The end of courtship - disappearance of courtship customs in America
Public Interest, Wntr, 1997 by Leon R. Kass
Deeper cultural causes
So this is our situation. But just because it is novel and of recent origin does not mean that it is reversible or even that it was avoidable. Indeed, virtually all of the social changes we have so recently experienced are the bittersweet fruits of the success of our modern democratic, liberal, enlightened society - celebrating equality, freedom, and universal secularized education, and featuring prosperity, mobility, and astonishing progress in science and technology. Even brief reflection shows how the dominant features of the American way of life are finally inhospitable to the stability of marriage and family life and to the mores that lead people self-consciously to marry.
Tocqueville already observed the unsettling implications of American individualism, each person seeking only in himself for the reasons for things. The celebration of equality gradually undermines the authority of religion, tradition, and custom, and, within families, of husbands over wives and fathers over sons. A nation dedicated to safeguarding individual rights to liberty and the privately defined pursuit of happiness is, willy-nilly, preparing the way for the "liberation" of women; in the absence of powerful non-liberal cultural forces, such as traditional biblical religion, that defend sex-linked social roles, androgyny in education and employment is the most likely outcome. Further, our liberal approach to important moral issues in terms of the rights of individuals - e.g., contraception as part of a right to privacy, or abortion as belonging to a woman's right over her own body, or procreation as governed by a right to reproduce - flies in the face of the necessarily social character of sexuality and marriage. The courtship and marriage of people who see themselves as self-sufficient rights-bearing individuals will be decisively different from the courtship and marriage of people who understand themselves as, say, unavoidably incomplete and dependent children of the Lord who have been enjoined to be fruitful and multiply.

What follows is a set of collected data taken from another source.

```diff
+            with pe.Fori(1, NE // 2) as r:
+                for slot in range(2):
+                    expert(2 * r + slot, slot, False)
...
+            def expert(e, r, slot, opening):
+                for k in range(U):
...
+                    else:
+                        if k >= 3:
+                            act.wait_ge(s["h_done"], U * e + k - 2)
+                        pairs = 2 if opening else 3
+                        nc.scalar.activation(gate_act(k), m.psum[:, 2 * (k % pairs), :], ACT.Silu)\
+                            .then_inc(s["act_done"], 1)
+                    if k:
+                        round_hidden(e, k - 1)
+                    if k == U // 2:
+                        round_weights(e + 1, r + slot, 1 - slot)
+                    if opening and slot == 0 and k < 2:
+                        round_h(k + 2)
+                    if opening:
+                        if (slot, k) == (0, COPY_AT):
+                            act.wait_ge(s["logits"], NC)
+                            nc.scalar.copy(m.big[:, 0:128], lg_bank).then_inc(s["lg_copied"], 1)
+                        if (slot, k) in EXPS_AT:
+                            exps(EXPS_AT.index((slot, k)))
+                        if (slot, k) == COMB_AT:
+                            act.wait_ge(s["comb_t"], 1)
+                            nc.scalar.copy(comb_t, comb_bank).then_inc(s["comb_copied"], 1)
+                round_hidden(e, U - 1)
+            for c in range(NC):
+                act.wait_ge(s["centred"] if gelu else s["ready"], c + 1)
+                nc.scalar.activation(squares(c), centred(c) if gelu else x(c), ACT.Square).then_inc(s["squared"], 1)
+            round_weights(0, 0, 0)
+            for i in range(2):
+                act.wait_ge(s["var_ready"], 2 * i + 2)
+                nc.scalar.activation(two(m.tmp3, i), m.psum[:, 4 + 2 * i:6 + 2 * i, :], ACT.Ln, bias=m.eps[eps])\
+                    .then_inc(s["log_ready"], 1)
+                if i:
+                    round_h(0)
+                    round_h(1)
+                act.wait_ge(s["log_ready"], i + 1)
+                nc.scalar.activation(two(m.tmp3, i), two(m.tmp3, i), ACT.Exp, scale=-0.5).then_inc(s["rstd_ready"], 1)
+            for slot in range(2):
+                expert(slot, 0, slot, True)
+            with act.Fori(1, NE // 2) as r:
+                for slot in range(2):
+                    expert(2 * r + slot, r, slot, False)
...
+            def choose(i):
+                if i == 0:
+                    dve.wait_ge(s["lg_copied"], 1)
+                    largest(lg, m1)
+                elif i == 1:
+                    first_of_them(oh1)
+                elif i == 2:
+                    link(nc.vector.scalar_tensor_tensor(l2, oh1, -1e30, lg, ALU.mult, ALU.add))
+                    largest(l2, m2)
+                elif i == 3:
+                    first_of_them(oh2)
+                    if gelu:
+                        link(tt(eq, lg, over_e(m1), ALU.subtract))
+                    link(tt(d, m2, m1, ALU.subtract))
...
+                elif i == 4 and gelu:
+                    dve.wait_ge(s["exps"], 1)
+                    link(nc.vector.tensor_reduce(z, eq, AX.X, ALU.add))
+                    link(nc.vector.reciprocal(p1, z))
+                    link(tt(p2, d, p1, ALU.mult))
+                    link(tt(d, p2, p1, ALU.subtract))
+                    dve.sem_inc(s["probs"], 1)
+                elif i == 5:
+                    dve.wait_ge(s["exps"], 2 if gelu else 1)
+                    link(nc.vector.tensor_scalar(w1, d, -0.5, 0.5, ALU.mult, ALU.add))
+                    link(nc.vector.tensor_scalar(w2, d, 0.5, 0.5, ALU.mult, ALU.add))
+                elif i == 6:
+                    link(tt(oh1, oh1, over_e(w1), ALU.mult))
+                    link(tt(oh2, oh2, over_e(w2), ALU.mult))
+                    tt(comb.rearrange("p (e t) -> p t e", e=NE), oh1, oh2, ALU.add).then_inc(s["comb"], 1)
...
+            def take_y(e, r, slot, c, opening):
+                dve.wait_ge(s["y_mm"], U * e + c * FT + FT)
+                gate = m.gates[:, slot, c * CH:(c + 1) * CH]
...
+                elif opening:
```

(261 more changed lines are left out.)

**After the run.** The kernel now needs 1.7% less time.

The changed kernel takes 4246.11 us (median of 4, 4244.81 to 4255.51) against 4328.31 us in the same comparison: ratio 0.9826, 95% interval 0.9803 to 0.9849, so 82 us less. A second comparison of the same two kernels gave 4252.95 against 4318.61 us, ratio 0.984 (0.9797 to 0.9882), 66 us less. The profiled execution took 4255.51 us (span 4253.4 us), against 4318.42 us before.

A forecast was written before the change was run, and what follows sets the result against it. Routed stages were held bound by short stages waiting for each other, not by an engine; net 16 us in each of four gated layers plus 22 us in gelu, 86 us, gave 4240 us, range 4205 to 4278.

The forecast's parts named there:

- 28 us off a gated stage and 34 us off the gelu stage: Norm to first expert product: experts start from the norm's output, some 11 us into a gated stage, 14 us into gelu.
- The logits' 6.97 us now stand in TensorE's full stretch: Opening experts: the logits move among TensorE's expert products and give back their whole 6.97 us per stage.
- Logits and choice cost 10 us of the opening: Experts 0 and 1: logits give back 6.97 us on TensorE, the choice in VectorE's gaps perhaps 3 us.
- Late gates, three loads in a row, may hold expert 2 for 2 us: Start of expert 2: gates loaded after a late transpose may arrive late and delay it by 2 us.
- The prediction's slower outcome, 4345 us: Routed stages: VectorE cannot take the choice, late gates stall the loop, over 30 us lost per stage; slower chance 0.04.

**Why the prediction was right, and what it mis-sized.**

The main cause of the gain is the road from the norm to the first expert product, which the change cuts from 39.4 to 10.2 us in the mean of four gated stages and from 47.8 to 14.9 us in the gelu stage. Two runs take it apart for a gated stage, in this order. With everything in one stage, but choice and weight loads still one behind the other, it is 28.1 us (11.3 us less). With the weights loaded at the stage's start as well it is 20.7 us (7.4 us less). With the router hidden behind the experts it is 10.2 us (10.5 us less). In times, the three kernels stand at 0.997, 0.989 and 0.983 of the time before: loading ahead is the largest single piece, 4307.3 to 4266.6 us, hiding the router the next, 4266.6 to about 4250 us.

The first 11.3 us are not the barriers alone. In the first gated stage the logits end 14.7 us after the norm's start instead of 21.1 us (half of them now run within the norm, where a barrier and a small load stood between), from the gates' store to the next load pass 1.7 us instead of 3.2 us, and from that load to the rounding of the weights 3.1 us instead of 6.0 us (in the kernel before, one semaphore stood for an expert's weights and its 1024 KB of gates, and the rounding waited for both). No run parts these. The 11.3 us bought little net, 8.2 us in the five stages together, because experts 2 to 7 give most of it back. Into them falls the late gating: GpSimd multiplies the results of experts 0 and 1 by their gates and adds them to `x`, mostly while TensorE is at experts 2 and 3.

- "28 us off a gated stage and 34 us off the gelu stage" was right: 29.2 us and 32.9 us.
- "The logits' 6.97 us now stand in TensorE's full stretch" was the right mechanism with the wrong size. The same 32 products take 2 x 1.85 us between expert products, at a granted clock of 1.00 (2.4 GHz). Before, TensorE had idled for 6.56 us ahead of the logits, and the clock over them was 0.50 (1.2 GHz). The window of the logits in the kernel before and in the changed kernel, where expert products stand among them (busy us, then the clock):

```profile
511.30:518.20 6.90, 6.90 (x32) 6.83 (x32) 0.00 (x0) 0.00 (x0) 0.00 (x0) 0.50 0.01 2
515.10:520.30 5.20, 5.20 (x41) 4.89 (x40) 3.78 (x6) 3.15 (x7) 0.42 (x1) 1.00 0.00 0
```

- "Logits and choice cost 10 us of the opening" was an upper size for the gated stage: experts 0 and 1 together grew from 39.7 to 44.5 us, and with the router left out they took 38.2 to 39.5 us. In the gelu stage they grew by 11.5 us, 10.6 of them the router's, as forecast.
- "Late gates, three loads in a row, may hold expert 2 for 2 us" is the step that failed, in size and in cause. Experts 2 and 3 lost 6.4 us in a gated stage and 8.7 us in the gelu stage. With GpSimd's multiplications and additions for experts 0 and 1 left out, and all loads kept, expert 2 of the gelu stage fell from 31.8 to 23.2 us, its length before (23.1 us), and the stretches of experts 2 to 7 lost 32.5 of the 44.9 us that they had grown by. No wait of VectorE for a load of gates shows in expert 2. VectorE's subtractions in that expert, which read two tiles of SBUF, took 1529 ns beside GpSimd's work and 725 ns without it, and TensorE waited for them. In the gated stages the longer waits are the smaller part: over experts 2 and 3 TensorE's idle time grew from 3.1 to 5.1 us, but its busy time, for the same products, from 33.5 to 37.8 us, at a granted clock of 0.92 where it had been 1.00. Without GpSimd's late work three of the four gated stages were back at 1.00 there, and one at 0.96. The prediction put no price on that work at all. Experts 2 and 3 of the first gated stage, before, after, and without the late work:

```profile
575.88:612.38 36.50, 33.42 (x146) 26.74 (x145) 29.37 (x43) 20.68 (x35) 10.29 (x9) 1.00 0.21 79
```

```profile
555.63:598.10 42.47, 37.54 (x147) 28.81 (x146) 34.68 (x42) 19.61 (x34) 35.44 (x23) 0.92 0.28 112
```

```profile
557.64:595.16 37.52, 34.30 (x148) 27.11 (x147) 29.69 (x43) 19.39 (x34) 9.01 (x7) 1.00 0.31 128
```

While poverty is not generally good for courtship and marriage, so neither is luxury. The lifestyles of the rich and famous have long been rich also in philandering, divorce, and the neglect of children. Necessity becomes hidden from view by the possibilities for self-indulgence; the need for service and self-sacrifice, so necessary for marriage understood as procreative, is rarely learned in the lap of plenty. Thanks to unprecedented prosperity, huge numbers of American youth have grown up in the lap of luxury, and it shows. It's an old story: Parents who slave to give their children everything they themselves were denied rarely produce people who will be similarly disposed toward their own children. Spoiled children make bad spouses and worse parents; when they eventually look for a mate, they frequently look for someone who will continue to cater to their needs and whims. Necessity, not luxury, is for most people the mother of virtue and maturity.